Астахов резко повернулся на бок. Но от того, что он переменил положение, ход его мыслей не изменился. Он стал думать о том, что напрасно они с Ольгой сейчас расстались, ведь спать не хочется, и лучше было бы посидеть и поговорить. Астахов уже совсем решил встать и пойти посмотреть, спит ли Ольга, но в последнюю минуту раздумал. Пролежав ещё час или два, он всё время старался не думать об Ольге и всё время думал о ней. Наконец он заснул.

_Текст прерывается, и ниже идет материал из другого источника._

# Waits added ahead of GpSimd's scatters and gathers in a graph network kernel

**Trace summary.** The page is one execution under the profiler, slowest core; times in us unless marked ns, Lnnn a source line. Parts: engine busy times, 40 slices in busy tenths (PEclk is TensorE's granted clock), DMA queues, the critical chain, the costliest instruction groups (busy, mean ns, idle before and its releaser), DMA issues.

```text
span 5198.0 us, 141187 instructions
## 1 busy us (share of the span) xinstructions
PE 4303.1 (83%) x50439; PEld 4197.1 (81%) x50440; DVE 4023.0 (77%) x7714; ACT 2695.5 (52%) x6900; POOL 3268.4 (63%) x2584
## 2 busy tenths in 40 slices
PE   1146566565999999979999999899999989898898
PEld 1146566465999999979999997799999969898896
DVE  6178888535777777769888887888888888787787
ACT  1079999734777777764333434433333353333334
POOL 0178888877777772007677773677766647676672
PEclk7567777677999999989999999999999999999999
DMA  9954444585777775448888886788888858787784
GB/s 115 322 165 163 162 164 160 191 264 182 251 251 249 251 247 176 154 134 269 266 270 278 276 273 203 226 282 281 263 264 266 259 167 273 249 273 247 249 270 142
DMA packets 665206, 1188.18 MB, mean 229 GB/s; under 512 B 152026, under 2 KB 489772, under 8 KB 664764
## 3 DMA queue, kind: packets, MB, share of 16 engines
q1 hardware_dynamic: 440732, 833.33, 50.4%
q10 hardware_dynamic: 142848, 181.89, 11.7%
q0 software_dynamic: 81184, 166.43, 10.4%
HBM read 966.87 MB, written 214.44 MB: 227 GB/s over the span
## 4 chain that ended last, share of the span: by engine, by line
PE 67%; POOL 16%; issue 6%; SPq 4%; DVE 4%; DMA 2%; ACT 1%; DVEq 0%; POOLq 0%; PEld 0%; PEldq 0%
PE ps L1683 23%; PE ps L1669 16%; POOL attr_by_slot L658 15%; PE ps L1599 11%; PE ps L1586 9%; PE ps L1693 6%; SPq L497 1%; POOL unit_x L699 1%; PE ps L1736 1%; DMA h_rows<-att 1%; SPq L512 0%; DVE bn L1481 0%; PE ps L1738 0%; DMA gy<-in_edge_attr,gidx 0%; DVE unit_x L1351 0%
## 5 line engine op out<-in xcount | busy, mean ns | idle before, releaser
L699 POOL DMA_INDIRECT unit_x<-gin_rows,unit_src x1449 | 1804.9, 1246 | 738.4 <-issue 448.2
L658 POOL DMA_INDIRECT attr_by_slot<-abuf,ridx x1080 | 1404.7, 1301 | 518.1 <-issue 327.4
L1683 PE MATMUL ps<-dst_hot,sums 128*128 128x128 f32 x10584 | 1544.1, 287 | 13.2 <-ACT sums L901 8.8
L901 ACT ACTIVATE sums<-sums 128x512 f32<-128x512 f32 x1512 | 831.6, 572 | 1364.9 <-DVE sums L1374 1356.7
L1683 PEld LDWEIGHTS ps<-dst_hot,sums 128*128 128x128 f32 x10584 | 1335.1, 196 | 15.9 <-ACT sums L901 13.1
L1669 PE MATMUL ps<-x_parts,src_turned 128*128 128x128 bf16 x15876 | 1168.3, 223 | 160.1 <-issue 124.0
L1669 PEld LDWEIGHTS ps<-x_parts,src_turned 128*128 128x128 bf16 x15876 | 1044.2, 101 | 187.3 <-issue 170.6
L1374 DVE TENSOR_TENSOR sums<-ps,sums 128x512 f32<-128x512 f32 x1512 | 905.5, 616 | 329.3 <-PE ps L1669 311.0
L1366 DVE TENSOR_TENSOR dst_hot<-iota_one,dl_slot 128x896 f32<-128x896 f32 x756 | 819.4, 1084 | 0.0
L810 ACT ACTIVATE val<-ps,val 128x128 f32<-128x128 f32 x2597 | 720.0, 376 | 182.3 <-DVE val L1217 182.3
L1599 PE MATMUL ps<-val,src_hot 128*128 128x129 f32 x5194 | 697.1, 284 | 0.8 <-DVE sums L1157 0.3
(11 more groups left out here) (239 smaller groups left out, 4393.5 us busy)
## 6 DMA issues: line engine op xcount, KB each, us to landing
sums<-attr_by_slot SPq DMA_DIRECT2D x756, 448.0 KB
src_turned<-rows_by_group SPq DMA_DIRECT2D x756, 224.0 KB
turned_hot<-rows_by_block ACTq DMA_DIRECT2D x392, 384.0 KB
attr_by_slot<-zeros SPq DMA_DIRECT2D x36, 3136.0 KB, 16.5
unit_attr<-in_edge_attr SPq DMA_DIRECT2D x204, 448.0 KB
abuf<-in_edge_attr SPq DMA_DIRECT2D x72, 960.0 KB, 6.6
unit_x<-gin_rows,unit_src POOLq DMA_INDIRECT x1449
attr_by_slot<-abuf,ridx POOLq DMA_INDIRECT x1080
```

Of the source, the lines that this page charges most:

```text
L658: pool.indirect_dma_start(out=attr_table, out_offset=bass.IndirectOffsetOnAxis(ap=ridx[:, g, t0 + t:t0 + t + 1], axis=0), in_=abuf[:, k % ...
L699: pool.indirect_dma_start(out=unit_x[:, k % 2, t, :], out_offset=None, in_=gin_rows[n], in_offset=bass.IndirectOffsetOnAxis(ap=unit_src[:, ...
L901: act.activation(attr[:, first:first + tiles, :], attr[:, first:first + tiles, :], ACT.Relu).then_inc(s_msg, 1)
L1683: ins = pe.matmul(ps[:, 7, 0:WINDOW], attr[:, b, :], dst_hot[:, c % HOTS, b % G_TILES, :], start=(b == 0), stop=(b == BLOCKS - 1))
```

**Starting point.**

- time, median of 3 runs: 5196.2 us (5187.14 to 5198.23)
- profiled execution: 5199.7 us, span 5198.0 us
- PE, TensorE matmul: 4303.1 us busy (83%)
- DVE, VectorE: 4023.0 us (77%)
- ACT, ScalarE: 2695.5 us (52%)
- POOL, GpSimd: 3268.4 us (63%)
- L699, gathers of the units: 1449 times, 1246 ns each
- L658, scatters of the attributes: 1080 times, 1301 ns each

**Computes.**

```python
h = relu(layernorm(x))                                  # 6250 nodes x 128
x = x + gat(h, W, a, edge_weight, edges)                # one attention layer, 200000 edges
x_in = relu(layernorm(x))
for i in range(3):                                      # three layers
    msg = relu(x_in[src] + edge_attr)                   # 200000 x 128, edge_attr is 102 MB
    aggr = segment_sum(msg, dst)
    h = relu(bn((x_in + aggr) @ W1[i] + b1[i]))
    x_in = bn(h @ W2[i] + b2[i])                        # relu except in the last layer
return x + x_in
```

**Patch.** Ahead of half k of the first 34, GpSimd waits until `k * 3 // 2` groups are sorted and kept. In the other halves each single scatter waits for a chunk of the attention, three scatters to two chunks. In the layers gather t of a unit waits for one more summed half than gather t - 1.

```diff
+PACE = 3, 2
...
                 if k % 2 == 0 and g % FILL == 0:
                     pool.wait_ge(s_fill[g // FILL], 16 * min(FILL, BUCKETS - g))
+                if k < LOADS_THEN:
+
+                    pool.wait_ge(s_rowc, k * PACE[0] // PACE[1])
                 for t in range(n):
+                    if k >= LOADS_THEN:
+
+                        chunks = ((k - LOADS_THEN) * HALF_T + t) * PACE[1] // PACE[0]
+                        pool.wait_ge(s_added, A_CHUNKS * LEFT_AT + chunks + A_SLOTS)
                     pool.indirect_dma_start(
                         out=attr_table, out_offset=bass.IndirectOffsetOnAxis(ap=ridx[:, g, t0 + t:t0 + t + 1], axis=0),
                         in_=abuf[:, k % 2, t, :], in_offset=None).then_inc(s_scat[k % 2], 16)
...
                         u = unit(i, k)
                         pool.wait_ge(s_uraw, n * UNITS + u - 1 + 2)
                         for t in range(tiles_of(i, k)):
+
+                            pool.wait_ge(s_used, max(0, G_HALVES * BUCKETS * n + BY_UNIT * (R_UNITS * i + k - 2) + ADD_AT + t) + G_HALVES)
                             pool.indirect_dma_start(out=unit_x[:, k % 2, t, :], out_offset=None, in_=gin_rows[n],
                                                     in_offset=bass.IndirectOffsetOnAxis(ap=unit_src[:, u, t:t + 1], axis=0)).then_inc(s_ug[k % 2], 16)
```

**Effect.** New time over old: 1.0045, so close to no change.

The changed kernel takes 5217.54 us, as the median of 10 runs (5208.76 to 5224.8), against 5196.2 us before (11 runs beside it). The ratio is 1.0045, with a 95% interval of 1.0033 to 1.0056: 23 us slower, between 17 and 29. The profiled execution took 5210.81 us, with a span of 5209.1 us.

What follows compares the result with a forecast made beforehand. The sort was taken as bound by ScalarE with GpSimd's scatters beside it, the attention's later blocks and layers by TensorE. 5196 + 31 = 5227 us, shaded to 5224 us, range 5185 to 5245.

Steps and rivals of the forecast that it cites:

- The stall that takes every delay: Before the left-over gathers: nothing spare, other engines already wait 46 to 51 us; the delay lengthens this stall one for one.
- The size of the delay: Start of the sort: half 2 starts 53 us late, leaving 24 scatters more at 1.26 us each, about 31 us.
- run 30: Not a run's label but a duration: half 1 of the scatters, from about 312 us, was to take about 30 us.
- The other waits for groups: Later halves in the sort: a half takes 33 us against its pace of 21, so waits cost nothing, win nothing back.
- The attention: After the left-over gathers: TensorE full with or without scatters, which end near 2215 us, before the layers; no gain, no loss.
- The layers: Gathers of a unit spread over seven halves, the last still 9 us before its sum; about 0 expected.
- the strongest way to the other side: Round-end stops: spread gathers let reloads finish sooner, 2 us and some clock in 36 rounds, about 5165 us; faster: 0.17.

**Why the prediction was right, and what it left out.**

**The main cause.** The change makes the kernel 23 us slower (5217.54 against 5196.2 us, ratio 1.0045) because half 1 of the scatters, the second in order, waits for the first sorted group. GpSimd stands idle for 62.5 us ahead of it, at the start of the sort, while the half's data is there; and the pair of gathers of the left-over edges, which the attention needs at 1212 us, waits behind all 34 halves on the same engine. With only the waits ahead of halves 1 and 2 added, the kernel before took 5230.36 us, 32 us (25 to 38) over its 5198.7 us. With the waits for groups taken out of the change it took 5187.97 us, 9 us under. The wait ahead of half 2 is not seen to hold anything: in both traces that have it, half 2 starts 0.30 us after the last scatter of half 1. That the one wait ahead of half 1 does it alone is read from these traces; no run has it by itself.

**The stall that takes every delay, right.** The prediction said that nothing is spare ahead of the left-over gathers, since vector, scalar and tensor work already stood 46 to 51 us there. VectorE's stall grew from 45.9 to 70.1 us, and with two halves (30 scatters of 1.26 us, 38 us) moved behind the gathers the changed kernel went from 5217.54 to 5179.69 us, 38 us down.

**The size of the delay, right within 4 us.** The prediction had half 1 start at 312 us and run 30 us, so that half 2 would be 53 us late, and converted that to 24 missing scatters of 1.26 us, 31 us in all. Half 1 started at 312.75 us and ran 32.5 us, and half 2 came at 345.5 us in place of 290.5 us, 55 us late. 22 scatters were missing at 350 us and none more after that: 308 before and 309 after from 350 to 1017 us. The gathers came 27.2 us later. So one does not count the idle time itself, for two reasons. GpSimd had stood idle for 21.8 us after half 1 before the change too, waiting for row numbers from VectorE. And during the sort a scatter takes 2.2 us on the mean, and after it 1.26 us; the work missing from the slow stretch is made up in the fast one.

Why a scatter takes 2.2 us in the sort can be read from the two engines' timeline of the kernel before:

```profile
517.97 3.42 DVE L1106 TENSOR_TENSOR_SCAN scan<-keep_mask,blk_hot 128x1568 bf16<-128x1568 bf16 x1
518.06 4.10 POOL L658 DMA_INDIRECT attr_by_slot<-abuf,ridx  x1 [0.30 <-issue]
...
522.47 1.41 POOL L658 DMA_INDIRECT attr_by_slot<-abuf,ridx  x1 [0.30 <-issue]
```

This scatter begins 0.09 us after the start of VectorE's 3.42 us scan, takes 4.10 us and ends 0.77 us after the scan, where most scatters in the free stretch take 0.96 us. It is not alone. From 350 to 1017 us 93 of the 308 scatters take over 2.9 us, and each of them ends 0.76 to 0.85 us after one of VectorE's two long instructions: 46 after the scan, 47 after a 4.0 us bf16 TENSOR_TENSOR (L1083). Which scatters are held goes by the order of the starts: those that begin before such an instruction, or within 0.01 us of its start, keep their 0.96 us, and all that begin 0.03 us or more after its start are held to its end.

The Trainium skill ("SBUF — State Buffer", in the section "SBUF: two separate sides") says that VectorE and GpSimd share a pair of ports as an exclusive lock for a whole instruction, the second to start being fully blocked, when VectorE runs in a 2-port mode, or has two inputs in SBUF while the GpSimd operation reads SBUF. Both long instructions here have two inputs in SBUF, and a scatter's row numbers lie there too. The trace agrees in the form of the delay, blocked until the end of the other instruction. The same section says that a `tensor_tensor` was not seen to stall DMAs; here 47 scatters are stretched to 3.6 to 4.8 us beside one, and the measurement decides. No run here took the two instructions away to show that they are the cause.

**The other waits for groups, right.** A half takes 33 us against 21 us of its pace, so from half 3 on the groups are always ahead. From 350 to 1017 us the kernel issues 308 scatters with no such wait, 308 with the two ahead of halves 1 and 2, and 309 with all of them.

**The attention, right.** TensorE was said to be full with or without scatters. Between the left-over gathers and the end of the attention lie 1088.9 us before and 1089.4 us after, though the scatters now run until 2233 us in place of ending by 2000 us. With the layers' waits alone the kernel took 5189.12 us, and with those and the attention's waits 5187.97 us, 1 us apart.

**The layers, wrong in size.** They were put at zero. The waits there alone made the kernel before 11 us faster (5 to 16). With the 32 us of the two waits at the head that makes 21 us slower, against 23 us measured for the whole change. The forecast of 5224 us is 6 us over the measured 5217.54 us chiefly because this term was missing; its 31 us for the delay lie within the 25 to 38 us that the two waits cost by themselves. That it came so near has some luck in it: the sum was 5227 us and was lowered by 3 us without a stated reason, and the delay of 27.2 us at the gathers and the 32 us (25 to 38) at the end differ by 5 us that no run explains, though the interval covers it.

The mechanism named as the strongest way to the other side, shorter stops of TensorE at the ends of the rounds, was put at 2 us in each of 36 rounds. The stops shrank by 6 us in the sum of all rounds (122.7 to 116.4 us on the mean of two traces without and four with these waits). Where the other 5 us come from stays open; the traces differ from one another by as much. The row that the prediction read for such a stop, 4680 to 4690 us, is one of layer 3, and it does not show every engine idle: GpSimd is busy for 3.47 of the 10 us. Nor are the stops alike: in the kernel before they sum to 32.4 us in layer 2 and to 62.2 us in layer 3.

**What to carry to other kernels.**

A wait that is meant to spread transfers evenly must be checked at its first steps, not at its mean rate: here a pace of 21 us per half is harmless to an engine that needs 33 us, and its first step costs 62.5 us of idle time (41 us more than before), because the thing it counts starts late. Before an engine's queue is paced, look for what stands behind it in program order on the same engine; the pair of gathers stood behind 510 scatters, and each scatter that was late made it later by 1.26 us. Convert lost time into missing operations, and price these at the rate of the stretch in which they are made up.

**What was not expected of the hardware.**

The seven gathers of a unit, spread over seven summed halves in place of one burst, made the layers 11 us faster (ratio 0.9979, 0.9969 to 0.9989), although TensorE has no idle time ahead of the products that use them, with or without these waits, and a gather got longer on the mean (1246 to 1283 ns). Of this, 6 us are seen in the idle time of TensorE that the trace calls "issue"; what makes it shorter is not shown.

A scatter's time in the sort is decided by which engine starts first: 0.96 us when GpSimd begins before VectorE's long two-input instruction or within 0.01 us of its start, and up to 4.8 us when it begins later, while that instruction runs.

…А Ольга на другой день встала рано утром и, чтобы не встретиться с Астаховым, сразу ушла из дома. Только вечером она забежала на минуту, чтобы взять чемодан, а через час уже сидела в поезде и ехала в Танаку, к месту своей работы.
Пристроившись у окна в маленьком прокопчённом насквозь вагончике, Ольга уговаривала себя, что она поступила правильно, что ей не надо было видеться с Астаховым, что это чёрт знает куда может завести, что она приехала сюда для работы и должна немедленно приступить к делу.
То, что Астахов, которого она, в сущности, так мало знала, стал ей небезразличен, казалось Ольге проявлением слабости и легкомысленности её характера. Теперь, убеждая себя в том, что ей следует гордиться своим поспешным отъездом, своей силой воли, она всё-таки не переставала думать об Астахове, о том, где он сейчас, что делает, вспоминает ли её, огорчил ли его или прошёл незамеченным её поспешный отъезд.
Так, то засыпая, то просыпаясь, когда поезд нырял в очередной туннель, и всё время думая об Астахове, Ольга добралась до Танаки.
Глава IV
Доронин приехал в Танаку поздно ночью. Маленький паровоз, с трудом тащивший за собой пять крохотных чёрных вагонов, остановился в полной темноте и, казалось, облегчённо вздохнул. Выйдя из вагона и сделав несколько шагов в сторону, Доронин уже ничего не видел вокруг себя. Тёмный поезд словно растворился в непроницаемом ночном мраке.
Дул холодный, влажный ветер. Откуда-то издалека доносился мерный, то затихающий, то нарастающий шум. Точно что-то огромное, неимоверно тяжёлое с трудом громоздилось куда-то ввысь и, не достигнув вершины, низвергалось с шипением и грохотом. Доронин понял, что это и было море.
Он двинулся наугад по направлению к этому шуму. Вскоре вдалеке показалась цепочка слабо мерцавших огоньков, над ней другая, третья. Это было похоже на Большую Медведицу, если смотреть на неё в очень тёмную ночь. Городок, видимо, был расположен на сопках.
Стояла полная тишина, только где-то совсем рядом мерно шумело море. Не было видно ни души. Домики, в которых не светилось ни одно окно, выглядели ещё более лёгкими, чем в Средне-Сахалинске. Соседство этих непрочных построек с громадой моря показалось Доронину неестественным.